In recent years, I have heard private complaints about children not being able to get on the course they want at university because of positive discrimination or that the people receiving the Bolsa Familia are freeloading on the taxpayer.

These grievances have been growing and explain some of the anti-PT sentiment behind the protests.

There are also what one Brazilian commentator has called the country’s bizarre McCarthyites who say the PT is trying to turn the country communist.

It is these people who are most likely to be the ones calling for the return of military dictatorship.

Many Brazilians who lived through the dictatorship see the invitations to the military to intervene as sinister. Although, the numbers of people murdered, tortured and disappeared in Brazil were not as high as in Chile or Argentina, the Truth Commission which reported last year found over 400 people were killed or disappeared at the hands of the military.

The President herself was a victim of torture as a young activist – as she memorably testified to a Senate committee in 2008.

Some of the protesters holding these placards are clearly too young to remember those years, but others are not, and they are a reminder that, at the time, the dictatorship was not unpopular with many wealthier Brazilians.

The 1964 coup, 51 years ago this month, was called a revolution to save the country from communism. Under the generals, who ruled until 1985, there was economic growth before the debt crisis of the 1980s; the economic privileges of the middle class were protected and nothing was done to reduce the extreme inequality in Brazil.

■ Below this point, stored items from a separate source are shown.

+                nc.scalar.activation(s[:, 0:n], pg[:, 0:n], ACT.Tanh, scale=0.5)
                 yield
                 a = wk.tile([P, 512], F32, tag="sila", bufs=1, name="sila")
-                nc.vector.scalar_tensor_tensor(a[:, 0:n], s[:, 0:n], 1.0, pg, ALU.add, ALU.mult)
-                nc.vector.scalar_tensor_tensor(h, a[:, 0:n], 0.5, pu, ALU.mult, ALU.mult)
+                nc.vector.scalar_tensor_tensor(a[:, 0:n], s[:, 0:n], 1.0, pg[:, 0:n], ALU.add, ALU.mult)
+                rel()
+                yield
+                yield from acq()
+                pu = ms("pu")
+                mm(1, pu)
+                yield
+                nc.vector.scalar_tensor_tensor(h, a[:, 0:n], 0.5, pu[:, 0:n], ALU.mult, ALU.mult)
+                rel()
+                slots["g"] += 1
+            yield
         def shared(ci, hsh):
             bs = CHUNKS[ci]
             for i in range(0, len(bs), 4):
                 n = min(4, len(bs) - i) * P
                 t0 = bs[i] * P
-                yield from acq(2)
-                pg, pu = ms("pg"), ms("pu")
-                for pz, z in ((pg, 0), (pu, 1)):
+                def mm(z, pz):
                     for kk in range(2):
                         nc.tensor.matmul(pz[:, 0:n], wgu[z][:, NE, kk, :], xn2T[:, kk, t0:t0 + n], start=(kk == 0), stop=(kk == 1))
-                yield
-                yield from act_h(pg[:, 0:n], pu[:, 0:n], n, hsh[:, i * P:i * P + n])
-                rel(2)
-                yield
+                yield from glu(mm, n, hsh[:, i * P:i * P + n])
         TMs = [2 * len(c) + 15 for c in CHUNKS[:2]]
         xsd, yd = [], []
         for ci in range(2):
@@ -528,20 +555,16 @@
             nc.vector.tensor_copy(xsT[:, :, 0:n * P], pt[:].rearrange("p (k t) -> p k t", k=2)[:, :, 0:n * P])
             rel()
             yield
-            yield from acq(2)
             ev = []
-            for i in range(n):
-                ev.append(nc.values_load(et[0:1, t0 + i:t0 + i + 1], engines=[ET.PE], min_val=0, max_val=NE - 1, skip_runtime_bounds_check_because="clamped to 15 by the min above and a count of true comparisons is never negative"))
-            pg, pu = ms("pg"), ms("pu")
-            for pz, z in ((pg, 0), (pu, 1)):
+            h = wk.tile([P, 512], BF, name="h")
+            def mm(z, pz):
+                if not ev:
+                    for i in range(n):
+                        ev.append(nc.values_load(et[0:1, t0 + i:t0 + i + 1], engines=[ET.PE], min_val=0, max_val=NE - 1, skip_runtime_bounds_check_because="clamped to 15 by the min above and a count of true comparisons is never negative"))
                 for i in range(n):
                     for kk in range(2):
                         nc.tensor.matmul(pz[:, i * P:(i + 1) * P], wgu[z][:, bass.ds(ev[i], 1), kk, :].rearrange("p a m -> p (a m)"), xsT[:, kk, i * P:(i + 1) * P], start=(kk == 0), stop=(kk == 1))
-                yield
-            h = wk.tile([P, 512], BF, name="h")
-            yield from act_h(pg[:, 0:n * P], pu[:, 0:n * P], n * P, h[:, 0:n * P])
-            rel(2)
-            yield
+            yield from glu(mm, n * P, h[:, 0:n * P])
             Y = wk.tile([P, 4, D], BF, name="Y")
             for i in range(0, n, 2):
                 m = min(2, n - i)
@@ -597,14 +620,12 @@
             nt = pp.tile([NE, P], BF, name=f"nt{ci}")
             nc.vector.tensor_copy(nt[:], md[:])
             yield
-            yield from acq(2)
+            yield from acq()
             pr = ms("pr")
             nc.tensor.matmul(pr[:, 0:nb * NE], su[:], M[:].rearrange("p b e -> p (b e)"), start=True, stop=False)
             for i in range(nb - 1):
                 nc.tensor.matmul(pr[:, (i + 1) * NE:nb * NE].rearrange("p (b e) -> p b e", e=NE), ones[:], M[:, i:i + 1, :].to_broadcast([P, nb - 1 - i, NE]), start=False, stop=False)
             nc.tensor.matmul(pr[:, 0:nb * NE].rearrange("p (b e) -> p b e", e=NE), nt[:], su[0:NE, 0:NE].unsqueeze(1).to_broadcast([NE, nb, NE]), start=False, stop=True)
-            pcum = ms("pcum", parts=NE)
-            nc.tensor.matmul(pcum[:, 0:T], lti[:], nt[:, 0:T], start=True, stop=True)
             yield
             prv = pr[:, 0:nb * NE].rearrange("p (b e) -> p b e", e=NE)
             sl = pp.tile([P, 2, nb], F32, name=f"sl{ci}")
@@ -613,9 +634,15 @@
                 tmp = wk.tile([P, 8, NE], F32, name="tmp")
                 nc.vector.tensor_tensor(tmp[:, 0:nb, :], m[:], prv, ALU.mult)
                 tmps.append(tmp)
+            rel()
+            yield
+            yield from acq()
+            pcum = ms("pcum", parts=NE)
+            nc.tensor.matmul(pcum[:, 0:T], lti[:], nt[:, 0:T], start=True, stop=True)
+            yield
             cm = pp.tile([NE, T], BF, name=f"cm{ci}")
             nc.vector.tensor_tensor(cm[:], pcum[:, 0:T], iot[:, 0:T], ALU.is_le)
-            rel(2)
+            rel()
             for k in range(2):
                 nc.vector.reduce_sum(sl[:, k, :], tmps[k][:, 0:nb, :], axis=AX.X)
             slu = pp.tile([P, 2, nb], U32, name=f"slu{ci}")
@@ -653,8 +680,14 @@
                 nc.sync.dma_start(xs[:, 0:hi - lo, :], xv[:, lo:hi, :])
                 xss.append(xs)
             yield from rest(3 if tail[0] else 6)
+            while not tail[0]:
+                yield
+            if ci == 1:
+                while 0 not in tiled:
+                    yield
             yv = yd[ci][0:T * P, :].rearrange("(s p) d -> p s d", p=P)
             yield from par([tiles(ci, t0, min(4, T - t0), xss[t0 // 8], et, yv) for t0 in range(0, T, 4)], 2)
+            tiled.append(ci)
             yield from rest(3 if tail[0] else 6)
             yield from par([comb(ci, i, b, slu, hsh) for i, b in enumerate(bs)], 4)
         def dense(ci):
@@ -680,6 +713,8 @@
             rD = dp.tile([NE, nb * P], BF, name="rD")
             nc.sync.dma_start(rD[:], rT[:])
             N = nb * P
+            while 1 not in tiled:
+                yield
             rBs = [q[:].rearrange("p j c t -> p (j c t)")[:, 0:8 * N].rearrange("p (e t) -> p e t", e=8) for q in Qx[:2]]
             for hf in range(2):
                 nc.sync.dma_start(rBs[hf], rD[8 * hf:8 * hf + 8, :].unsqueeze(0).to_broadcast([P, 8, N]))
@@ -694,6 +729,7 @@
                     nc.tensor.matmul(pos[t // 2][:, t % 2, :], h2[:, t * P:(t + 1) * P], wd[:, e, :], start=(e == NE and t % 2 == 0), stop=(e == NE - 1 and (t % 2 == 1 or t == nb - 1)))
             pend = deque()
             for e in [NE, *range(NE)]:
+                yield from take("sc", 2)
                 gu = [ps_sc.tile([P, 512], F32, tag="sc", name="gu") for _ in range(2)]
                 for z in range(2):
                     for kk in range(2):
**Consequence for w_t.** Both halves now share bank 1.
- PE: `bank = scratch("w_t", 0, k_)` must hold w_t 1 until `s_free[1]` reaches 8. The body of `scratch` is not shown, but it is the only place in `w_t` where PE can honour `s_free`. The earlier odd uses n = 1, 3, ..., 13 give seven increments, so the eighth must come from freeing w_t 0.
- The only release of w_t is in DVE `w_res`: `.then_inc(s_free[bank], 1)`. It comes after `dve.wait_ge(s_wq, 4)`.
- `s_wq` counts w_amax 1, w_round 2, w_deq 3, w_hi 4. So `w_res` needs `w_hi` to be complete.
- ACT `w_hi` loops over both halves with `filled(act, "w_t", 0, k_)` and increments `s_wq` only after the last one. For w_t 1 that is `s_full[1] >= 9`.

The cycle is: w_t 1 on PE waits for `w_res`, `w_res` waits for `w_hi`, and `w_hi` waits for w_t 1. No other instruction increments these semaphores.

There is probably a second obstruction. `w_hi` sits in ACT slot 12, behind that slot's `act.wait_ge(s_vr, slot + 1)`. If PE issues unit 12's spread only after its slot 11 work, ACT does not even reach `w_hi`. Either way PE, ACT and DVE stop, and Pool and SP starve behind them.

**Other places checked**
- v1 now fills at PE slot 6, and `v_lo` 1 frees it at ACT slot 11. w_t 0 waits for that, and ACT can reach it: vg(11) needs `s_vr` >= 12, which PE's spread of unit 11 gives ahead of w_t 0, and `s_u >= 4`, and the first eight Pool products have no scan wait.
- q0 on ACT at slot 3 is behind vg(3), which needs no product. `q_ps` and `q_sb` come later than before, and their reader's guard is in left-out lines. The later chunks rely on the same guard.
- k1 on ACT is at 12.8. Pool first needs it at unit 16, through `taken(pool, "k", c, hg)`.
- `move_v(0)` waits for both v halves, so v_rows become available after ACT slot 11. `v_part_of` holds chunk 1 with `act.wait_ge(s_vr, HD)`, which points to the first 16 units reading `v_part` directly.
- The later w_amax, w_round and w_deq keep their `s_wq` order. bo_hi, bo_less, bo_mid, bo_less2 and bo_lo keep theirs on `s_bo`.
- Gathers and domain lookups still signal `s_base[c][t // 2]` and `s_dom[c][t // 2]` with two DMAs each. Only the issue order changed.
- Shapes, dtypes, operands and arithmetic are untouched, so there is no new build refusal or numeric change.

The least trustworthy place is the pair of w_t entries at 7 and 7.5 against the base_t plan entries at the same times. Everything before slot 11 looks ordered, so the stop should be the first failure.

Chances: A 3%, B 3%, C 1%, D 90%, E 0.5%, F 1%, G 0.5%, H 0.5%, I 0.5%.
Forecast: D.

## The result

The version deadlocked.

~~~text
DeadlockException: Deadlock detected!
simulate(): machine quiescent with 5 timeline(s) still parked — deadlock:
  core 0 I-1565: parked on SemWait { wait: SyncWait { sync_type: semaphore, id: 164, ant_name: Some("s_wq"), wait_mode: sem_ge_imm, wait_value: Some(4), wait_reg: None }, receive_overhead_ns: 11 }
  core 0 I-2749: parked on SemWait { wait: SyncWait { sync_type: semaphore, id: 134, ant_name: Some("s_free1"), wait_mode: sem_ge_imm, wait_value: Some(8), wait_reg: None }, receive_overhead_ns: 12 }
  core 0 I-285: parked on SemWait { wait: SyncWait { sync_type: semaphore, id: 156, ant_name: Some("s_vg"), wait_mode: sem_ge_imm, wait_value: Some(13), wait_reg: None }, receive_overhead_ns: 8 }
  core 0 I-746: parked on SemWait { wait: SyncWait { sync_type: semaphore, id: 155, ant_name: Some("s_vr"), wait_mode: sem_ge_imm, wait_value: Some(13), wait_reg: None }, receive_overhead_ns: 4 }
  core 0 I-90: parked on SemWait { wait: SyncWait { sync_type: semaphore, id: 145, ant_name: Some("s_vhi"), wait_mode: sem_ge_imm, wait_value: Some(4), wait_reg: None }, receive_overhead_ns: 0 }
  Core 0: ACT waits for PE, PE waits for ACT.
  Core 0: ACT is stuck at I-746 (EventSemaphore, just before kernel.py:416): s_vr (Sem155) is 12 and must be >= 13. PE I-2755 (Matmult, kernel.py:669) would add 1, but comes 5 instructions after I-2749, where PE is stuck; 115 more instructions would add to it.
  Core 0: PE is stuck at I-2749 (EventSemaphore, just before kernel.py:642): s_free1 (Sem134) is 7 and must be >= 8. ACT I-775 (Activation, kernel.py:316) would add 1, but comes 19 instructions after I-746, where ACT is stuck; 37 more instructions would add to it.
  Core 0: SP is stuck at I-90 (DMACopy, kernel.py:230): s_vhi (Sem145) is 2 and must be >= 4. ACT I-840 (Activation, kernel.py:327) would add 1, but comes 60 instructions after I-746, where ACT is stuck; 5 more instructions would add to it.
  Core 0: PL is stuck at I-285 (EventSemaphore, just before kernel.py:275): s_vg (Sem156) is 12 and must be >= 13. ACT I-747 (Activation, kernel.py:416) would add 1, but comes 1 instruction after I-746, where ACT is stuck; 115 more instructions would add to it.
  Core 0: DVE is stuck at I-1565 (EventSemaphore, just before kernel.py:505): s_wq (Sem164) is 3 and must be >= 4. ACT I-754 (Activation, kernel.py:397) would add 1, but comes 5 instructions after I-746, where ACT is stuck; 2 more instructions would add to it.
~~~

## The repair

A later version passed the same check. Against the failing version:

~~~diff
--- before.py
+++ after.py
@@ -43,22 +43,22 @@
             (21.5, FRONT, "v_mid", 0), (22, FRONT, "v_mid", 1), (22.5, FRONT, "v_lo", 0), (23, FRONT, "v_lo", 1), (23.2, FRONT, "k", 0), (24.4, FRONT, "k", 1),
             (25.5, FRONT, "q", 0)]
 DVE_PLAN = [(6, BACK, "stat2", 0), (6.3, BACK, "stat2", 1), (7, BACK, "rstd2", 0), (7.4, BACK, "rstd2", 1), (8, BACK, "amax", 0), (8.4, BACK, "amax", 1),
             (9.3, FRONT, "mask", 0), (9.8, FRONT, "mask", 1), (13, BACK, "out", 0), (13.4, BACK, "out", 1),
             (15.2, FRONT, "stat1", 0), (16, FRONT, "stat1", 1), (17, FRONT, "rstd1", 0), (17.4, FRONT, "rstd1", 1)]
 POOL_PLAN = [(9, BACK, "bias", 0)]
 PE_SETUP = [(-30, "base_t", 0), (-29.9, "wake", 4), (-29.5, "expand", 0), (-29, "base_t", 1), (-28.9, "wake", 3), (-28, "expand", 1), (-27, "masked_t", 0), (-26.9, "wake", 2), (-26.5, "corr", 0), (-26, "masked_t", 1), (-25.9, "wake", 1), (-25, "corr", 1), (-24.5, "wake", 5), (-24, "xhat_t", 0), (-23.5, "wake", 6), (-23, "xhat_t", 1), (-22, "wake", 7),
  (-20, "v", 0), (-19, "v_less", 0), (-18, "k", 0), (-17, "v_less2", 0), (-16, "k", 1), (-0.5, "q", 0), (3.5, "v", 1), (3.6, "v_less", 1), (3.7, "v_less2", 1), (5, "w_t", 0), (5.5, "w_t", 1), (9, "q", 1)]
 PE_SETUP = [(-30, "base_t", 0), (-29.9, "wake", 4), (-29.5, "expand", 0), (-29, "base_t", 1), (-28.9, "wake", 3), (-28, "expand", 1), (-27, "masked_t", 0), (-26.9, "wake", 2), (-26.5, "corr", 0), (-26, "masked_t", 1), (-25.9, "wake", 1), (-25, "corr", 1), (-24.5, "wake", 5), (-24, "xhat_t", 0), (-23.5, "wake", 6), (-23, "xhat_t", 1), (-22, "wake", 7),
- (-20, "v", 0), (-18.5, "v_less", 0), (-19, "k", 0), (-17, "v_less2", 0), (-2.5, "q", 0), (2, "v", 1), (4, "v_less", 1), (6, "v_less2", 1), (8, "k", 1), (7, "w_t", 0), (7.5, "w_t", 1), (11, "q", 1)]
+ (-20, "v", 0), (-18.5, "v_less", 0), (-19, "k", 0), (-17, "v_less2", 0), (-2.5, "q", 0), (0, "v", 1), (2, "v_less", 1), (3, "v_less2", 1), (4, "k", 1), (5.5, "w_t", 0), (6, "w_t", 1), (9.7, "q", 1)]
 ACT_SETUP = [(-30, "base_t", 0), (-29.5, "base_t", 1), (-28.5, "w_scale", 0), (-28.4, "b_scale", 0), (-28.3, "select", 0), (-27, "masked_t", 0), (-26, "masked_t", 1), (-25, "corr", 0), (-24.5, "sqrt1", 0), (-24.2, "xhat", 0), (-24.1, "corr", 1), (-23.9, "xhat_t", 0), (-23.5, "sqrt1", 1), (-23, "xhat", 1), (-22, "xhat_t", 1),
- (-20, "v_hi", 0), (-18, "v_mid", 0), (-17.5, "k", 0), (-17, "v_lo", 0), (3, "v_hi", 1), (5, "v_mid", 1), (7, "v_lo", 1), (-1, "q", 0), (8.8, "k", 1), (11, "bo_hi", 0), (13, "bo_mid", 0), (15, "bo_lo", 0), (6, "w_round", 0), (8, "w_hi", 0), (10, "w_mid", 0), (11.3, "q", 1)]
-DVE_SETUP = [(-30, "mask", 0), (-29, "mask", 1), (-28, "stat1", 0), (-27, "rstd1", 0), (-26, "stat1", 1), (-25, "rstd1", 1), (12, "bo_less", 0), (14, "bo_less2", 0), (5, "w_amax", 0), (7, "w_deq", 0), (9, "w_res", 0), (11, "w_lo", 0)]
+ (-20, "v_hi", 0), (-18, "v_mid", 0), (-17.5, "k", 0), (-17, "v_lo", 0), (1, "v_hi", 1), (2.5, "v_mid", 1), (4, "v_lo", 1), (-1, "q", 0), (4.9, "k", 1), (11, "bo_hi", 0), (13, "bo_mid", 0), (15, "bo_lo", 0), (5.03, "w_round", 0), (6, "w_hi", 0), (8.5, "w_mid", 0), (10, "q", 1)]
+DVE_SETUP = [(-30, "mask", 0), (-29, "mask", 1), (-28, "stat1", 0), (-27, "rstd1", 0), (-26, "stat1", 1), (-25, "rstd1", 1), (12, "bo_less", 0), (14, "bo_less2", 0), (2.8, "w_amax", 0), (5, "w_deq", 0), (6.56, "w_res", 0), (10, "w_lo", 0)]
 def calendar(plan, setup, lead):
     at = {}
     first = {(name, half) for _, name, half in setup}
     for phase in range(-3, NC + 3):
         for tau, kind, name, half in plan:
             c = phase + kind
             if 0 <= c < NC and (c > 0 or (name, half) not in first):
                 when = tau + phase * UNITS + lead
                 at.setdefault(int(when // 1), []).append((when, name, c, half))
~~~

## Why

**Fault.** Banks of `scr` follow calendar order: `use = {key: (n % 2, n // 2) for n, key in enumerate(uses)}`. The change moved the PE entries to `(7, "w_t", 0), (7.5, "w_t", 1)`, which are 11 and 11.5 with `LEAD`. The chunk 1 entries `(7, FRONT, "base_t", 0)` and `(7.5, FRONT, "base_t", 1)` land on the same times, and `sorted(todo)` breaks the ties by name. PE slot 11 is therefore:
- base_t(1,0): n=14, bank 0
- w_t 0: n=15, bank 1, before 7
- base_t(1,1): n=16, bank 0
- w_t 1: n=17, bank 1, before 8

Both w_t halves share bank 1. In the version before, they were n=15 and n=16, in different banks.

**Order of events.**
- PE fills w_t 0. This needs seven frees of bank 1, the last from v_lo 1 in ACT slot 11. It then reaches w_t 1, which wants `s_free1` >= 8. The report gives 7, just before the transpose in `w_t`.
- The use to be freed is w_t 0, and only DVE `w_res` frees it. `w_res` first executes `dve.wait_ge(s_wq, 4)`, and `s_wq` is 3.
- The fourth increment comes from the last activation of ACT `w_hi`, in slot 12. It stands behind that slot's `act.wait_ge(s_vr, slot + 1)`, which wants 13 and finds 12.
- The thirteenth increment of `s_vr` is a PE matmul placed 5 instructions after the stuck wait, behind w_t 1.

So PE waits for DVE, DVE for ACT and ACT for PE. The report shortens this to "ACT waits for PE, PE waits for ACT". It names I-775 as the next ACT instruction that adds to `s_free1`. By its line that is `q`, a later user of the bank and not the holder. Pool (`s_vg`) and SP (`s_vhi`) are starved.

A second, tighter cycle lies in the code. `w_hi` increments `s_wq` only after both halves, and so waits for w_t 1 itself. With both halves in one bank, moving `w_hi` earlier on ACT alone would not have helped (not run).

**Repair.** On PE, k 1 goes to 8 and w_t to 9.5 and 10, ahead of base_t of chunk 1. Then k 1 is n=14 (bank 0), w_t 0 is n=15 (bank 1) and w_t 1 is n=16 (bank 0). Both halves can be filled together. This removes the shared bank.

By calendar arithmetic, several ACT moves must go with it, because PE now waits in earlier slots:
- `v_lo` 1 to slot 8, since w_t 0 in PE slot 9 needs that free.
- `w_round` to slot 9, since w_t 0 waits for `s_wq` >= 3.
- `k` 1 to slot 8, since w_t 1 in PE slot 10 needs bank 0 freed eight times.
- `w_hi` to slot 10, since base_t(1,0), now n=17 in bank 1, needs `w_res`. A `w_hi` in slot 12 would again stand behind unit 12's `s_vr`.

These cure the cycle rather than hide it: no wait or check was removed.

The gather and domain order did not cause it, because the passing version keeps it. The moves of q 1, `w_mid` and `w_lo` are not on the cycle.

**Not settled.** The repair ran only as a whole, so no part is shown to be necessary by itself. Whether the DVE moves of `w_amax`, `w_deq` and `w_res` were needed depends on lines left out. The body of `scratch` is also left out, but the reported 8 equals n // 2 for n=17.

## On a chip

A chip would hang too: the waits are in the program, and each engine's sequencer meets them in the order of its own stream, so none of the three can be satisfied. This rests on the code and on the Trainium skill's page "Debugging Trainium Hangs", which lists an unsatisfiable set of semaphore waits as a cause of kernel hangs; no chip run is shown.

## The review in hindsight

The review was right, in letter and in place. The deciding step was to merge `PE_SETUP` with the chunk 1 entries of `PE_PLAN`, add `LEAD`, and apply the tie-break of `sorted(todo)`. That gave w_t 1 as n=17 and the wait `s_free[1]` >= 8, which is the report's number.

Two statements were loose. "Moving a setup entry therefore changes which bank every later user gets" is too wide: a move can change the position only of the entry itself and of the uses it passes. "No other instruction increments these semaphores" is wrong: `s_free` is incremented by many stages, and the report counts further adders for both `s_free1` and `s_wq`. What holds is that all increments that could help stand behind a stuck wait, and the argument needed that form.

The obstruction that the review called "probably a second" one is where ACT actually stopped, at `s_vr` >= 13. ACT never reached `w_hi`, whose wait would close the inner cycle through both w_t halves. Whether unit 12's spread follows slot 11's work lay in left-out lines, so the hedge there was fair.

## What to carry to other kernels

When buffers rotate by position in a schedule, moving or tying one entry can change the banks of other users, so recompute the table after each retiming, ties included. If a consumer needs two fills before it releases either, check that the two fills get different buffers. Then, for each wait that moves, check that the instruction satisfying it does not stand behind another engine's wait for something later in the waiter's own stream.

As things stand, there seems little popular appetite to undermine the democracy Brazil has built since the generals handed power back to the civilians thirty years ago.

So the protests may well go on. Though for now there are no grounds for impeachment of Ms Rousseff because she was not chair of Petrobras while president, she – and the PT – have been weakened and conservatives have found their voice again.

If the right can establish itself as a coherent force in Congress, in coming years Brazilian politics may come to look more like other democracies where parties more clearly of the left and right vie for power.